As a travel writer, I’m often asked how I broke into the field and what I write about. To many, my answers are surprising. That’s because there are so many myths and misunderstandings out there about freelance travel writing.
After attending the Ultimate Travel Writers Workshop in 2014, my eyes opened to the myriad possibilities in a world I knew very little about. But it didn’t take long for me to hit the deck running after the workshop, and by the end of the first year, I had 47 published stories. All while still working full-time.
Fast-forward to 2020, and my bylines have climbed to over 500 in a variety of print and digital publications.
Thankfully, I didn’t pay attention to the myths or the naysayers. I just kept writing and following everything I learned from the workshop. I kept my eye on the ball vs. the crowd noise as my career progressed and the myths tumbled one by one.

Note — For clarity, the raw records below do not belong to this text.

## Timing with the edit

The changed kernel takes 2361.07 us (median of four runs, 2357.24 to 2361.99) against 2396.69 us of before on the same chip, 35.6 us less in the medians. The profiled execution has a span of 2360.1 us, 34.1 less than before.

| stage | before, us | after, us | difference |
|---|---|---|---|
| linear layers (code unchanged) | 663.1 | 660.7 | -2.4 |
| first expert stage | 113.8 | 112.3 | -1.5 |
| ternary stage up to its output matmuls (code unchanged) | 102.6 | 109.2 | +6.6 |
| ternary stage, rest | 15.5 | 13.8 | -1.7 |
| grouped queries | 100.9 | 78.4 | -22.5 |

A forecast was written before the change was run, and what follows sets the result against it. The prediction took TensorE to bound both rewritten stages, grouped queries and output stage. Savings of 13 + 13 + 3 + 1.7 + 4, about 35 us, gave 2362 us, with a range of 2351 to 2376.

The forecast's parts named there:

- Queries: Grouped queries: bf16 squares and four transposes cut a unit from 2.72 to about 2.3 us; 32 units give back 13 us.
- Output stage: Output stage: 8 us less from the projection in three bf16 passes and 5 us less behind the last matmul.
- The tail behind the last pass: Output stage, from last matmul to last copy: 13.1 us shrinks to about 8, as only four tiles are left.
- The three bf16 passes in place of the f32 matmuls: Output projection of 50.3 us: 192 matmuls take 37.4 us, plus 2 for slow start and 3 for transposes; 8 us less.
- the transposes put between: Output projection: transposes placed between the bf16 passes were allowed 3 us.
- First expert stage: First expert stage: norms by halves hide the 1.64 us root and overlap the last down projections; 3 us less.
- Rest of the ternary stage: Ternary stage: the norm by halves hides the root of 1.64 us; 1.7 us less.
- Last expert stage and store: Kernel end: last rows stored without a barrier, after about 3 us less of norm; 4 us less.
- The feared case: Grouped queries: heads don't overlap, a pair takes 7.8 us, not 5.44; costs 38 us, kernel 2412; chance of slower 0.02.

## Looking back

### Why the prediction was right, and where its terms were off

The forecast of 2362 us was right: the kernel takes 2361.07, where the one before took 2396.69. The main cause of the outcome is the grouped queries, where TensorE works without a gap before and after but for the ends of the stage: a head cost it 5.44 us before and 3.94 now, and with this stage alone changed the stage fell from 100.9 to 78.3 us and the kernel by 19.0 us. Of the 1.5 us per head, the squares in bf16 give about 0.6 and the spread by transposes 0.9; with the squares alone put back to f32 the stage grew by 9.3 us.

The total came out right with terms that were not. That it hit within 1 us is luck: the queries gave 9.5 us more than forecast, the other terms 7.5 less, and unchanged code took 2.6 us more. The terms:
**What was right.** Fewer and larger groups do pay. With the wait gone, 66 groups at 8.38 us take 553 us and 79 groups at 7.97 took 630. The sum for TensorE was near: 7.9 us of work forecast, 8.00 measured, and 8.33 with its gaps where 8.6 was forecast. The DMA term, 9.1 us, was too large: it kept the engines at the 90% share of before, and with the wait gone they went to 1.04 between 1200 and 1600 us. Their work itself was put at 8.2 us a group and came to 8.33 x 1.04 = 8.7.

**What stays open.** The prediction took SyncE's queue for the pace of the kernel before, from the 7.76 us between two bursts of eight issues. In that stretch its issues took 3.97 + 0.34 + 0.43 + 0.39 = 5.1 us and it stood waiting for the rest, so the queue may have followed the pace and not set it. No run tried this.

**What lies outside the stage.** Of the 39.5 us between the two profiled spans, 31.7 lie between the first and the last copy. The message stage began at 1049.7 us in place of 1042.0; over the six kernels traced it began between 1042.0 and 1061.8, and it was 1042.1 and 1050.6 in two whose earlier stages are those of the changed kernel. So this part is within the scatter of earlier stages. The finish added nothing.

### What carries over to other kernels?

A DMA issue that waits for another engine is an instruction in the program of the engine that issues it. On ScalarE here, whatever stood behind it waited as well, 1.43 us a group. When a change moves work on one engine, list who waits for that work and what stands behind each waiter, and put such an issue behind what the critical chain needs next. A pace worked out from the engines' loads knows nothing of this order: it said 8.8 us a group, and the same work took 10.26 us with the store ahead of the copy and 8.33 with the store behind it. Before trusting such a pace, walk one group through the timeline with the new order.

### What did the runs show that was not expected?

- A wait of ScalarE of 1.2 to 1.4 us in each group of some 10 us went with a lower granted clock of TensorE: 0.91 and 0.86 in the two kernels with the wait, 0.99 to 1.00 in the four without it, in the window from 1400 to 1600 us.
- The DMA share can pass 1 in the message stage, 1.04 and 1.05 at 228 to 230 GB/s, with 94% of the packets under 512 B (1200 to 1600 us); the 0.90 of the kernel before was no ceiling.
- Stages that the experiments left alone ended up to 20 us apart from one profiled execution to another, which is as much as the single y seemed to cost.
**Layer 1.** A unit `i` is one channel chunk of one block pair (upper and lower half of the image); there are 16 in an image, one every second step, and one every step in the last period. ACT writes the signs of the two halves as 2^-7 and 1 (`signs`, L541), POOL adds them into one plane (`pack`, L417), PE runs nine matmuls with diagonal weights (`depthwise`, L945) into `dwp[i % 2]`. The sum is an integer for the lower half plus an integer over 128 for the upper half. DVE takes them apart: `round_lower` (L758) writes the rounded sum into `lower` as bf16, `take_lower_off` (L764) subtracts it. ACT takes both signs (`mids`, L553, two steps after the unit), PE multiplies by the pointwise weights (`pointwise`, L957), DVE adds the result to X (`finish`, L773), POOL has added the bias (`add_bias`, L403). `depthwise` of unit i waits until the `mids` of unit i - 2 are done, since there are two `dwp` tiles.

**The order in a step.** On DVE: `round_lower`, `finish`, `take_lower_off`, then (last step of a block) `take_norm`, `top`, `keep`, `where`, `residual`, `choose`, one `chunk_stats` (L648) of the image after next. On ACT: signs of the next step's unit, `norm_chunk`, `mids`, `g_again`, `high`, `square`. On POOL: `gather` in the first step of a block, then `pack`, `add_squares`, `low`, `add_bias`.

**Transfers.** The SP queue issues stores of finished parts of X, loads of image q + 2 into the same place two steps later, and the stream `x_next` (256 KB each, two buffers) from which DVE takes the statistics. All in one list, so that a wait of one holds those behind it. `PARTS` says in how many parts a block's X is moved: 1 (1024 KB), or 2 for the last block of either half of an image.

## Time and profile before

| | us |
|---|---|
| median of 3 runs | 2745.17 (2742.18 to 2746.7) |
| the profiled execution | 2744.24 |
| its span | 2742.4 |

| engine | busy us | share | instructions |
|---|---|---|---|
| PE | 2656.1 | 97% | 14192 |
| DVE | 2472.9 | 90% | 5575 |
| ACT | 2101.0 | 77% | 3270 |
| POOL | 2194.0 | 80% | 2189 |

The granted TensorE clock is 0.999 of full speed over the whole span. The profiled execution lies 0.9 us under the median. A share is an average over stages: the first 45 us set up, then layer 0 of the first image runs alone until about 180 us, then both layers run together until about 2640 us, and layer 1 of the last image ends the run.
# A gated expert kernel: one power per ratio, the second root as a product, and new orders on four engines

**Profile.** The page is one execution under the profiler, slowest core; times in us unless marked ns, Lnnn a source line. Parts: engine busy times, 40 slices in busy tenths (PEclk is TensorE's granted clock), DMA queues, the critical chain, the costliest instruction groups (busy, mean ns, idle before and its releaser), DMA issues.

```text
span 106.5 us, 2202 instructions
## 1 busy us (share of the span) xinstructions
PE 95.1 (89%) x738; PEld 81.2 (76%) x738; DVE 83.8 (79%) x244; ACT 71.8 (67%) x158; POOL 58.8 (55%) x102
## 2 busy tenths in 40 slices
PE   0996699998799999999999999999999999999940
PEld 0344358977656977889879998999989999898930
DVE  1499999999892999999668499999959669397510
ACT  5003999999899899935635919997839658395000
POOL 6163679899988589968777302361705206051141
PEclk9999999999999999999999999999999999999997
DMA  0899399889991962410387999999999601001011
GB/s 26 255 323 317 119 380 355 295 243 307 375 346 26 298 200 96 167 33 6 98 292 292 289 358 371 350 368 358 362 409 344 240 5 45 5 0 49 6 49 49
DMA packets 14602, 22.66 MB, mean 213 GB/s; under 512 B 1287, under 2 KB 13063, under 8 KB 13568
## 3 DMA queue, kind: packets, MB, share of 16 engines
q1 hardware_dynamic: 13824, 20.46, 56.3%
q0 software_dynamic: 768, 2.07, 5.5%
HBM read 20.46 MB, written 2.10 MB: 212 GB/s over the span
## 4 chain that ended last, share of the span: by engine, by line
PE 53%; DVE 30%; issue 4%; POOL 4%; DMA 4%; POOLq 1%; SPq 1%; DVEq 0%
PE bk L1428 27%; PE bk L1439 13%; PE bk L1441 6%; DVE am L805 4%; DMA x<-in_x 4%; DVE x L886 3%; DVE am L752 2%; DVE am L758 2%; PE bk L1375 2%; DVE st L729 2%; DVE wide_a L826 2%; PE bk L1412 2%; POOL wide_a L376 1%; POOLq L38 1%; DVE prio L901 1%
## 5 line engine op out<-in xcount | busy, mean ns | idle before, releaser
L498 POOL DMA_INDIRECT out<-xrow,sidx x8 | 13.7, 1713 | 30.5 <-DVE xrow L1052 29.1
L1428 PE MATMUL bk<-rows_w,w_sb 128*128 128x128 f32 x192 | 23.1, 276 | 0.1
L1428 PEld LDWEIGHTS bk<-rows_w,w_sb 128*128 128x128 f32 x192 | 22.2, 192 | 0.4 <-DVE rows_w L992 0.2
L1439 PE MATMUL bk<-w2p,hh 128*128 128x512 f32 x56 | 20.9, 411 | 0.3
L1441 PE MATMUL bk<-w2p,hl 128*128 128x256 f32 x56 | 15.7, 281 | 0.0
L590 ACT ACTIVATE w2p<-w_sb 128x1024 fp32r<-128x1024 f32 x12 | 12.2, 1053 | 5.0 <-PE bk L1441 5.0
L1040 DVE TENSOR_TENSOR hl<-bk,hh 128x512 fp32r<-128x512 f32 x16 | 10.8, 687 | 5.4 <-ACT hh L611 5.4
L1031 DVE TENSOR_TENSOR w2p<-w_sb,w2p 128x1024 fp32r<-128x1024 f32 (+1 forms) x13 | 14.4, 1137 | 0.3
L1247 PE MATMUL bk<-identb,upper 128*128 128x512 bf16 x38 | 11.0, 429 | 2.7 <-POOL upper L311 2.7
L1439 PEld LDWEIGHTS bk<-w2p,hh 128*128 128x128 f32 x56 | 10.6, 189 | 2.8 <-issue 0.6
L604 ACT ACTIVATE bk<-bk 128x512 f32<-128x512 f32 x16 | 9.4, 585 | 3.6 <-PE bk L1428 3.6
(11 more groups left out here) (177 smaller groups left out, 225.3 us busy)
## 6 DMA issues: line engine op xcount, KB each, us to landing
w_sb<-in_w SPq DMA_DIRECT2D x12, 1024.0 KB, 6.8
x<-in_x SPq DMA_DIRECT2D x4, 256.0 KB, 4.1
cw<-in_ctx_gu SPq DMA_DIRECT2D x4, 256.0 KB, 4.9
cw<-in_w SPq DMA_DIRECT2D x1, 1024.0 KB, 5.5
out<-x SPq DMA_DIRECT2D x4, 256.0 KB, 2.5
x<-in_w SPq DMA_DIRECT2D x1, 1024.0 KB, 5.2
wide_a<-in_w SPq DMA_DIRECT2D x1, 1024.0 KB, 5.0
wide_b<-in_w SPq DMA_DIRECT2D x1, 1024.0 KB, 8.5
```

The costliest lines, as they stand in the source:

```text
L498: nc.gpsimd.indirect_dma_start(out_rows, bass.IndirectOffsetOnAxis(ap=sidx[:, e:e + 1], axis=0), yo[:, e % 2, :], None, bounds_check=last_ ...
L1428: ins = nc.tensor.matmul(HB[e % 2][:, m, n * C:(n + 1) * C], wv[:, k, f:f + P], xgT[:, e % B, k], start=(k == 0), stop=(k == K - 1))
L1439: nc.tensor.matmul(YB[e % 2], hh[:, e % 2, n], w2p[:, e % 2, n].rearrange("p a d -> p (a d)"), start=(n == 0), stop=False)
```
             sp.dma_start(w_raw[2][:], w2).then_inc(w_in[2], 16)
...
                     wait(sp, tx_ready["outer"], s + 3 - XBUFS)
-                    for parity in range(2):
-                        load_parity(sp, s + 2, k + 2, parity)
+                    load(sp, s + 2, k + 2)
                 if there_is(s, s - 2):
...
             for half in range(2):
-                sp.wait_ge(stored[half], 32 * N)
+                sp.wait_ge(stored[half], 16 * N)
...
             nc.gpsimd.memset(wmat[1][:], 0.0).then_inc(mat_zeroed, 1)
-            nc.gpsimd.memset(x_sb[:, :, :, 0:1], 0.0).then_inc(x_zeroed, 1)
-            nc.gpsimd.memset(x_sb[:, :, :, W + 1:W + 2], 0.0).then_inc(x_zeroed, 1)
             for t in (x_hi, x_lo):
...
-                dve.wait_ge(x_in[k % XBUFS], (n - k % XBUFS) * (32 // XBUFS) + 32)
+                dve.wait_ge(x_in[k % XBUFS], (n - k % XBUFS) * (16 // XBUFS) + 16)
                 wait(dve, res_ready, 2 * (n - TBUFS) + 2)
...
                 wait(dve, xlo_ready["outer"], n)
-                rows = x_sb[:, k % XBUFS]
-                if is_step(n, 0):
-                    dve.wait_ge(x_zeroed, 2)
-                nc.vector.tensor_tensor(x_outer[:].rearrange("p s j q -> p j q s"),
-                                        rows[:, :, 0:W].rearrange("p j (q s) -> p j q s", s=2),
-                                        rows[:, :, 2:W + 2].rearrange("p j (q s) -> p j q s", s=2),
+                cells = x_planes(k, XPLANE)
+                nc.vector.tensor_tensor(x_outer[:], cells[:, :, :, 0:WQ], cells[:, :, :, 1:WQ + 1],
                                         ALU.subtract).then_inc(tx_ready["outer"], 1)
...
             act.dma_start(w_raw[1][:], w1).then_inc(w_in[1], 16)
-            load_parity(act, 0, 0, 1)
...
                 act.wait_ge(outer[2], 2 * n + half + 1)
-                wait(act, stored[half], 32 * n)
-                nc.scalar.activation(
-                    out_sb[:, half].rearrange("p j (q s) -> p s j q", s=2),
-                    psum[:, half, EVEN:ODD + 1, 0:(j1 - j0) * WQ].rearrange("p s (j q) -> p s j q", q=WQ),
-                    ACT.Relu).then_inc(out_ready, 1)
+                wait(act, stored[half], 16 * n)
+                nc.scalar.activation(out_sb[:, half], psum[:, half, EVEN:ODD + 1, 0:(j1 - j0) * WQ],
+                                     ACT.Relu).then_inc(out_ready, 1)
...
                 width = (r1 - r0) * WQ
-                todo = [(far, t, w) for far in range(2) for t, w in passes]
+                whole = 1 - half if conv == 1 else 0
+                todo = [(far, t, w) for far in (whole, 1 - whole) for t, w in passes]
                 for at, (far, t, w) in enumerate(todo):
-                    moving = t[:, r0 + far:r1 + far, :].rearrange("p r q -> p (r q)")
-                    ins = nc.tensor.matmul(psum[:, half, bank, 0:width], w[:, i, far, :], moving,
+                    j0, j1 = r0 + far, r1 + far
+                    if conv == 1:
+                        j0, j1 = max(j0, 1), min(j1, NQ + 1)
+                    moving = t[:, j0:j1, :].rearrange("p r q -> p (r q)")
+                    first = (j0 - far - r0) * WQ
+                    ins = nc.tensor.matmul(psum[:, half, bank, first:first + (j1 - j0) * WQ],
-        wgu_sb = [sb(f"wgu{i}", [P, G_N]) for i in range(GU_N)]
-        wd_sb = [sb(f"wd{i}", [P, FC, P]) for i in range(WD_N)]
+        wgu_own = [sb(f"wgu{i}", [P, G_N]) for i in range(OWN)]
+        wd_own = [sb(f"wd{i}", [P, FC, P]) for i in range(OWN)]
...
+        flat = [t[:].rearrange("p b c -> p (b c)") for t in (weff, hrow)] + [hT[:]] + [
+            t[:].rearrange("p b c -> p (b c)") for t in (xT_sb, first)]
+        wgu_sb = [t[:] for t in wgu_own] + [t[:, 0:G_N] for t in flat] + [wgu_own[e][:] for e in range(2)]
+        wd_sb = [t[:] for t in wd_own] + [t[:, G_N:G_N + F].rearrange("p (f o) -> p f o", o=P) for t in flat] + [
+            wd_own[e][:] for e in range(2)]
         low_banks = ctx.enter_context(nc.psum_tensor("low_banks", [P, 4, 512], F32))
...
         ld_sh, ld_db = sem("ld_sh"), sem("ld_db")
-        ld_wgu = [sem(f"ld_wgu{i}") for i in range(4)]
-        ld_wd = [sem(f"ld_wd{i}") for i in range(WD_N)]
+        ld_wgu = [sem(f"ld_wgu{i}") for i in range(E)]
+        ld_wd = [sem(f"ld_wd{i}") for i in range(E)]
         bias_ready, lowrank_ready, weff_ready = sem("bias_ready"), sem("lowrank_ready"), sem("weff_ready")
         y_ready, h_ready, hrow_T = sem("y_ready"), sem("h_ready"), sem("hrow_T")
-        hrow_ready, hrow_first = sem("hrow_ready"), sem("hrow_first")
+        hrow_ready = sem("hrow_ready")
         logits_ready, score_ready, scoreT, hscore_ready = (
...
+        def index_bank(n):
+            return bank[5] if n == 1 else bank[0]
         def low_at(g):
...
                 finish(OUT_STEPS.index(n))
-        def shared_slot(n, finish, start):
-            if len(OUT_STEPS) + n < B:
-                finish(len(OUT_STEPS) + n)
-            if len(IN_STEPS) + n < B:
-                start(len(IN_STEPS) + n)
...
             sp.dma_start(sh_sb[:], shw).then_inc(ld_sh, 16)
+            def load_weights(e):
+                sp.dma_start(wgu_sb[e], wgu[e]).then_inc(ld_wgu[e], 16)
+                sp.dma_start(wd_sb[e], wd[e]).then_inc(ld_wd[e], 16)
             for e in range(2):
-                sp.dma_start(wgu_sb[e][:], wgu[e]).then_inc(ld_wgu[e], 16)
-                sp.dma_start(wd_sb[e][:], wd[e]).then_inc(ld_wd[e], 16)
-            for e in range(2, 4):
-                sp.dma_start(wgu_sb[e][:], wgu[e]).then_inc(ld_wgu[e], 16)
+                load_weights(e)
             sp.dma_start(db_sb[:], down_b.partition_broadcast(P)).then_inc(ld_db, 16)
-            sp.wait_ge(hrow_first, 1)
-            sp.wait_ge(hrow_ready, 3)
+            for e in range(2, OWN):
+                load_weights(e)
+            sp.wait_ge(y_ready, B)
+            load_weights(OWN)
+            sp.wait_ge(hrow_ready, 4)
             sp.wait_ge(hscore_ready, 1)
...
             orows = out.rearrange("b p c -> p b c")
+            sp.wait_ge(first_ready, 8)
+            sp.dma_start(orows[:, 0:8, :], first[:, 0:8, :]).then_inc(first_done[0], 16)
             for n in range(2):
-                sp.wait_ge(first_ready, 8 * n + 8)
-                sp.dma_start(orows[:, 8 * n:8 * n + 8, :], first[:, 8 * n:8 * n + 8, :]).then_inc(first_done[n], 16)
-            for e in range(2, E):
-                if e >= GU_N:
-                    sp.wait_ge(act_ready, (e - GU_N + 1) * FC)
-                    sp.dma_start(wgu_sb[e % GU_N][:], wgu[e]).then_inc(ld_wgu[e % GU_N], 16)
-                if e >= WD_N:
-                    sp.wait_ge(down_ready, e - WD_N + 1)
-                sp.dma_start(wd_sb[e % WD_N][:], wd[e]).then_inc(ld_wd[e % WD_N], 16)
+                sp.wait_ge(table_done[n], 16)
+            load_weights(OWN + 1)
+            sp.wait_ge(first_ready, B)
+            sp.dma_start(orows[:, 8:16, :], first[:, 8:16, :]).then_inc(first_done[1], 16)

1. You must have a journalism degree.
When I started submitting queries and completed articles for submission, not one of my editors asked if I had a journalism degree. Why? Because it didn’t matter. What did matter is that I could deliver a good pitch and pen a top-notch story.
My background is actually in nursing and legal nurse consulting—35 years in the field to be exact. The only writing I’d ever done was in professional journals or creating medical summaries. Nothing could be further from travel writing.
I know freelance writers with backgrounds in medicine, accounting, teaching, coaching, retail, and more. And believe me, they’re all getting published.
2. Magazines have their own staff of writers.
At one time I totally believed this. It’s because I’d never been exposed to the world of travel writing, so what did I know?
Truth be told, some magazines do have their own in-house writers, but more publications these days accept freelance submissions than don’t.
I just spoke to the executive editor from Edible San Diego Magazine the other day who said that almost all their writers are now freelancers, and with the COVID-19 crisis, many publications are moving further in that direction.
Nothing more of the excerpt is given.